Task objective. Stop after the line that contains "- Pool takes"; until then, restate each line of the entries word for word from the very first.

▶

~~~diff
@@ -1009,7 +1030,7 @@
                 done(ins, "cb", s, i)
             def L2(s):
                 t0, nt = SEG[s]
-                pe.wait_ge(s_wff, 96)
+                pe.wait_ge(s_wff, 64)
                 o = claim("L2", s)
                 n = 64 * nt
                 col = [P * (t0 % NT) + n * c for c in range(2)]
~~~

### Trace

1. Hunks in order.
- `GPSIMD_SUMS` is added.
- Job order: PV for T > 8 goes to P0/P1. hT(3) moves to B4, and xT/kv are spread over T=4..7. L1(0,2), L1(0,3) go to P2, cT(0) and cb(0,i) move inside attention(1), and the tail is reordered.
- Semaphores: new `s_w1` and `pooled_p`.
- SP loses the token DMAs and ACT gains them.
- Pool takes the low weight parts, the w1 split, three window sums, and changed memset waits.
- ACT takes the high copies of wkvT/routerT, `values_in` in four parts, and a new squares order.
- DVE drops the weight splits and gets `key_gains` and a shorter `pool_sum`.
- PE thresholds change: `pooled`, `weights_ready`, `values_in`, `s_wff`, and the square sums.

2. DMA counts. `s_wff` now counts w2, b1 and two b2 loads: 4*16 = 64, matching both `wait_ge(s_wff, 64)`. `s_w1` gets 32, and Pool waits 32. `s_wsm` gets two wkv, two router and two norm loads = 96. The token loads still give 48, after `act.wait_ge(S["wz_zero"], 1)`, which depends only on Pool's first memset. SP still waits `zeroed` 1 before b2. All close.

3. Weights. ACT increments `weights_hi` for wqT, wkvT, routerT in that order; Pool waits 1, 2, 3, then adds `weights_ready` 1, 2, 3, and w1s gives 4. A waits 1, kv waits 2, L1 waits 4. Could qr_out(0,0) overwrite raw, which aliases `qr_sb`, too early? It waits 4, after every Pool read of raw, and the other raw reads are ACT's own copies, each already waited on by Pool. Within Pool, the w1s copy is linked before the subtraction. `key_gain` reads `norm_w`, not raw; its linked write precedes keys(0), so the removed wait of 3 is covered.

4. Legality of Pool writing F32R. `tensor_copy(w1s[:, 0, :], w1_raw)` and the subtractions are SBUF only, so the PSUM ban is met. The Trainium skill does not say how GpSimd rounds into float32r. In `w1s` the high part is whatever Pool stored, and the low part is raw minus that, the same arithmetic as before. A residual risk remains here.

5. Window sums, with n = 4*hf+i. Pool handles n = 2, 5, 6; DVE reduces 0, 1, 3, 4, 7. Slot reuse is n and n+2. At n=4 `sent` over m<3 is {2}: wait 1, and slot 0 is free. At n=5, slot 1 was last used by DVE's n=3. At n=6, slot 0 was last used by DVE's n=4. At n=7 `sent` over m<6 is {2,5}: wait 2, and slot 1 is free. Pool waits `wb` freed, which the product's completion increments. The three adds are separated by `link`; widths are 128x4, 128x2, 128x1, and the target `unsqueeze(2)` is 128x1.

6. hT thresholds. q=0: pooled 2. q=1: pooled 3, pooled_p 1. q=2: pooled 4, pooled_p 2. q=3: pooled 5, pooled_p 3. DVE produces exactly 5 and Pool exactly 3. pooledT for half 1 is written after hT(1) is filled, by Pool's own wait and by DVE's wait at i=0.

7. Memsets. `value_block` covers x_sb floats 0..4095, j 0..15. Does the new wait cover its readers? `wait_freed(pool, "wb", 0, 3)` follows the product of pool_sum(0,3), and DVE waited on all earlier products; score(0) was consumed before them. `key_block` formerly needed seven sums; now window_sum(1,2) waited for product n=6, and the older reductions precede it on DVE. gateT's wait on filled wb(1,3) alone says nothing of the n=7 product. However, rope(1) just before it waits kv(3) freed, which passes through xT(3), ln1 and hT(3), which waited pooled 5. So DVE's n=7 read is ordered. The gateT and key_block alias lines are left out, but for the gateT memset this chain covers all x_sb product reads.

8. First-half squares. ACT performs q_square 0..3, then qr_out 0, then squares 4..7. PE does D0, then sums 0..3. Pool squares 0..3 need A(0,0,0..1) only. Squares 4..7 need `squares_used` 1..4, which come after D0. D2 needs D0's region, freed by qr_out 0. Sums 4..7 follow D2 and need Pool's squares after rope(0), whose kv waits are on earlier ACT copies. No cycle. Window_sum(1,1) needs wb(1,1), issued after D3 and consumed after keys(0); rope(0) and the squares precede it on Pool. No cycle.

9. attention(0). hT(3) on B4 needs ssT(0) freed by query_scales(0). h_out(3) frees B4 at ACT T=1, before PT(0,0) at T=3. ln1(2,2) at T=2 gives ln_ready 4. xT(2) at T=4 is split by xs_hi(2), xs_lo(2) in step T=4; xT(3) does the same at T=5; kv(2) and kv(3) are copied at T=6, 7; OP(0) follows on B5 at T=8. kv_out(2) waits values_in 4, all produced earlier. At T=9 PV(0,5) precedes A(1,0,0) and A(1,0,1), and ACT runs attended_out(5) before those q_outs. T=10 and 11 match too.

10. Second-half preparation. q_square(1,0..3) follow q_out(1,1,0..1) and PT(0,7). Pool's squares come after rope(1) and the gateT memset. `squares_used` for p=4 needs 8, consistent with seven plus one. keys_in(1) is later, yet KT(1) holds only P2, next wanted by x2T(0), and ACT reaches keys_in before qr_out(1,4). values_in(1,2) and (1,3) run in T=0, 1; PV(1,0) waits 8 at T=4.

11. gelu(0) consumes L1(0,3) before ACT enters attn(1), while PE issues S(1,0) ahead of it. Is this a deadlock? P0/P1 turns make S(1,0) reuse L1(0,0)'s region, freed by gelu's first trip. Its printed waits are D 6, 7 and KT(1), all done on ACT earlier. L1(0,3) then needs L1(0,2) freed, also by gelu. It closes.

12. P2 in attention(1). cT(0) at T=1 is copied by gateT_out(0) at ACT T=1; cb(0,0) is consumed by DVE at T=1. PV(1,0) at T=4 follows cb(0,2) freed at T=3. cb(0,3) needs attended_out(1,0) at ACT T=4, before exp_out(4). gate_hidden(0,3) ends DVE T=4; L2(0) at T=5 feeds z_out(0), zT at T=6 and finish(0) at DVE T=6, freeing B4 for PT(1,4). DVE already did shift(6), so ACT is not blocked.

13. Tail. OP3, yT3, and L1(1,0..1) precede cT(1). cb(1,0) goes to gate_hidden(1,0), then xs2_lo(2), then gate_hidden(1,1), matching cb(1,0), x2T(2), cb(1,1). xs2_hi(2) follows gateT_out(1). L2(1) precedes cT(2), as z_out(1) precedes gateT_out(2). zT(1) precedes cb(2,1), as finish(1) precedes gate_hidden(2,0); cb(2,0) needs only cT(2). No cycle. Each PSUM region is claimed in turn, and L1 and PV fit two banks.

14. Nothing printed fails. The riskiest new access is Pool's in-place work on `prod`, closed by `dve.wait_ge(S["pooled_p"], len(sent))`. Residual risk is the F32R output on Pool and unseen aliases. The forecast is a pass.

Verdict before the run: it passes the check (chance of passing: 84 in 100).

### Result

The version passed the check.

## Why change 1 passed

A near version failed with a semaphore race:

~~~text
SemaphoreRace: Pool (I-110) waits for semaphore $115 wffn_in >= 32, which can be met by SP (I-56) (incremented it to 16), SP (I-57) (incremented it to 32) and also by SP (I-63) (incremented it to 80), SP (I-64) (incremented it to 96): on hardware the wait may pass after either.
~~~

◀

Answer to the problem.
~~~diff
@@ -1009,7 +1030,7 @@
                 done(ins, "cb", s, i)
             def L2(s):
                 t0, nt = SEG[s]
-                pe.wait_ge(s_wff, 96)
+                pe.wait_ge(s_wff, 64)
                 o = claim("L2", s)
                 n = 64 * nt
                 col = [P * (t0 % NT) + n * c for c in range(2)]
~~~

### Trace

1. Hunks in order.
- `GPSIMD_SUMS` is added.
- Job order: PV for T > 8 goes to P0/P1. hT(3) moves to B4, and xT/kv are spread over T=4..7. L1(0,2), L1(0,3) go to P2, cT(0) and cb(0,i) move inside attention(1), and the tail is reordered.
- Semaphores: new `s_w1` and `pooled_p`.
- SP loses the token DMAs and ACT gains them.
- Pool takes the low weight parts, the w1 split, three window sums, and changed memset waits.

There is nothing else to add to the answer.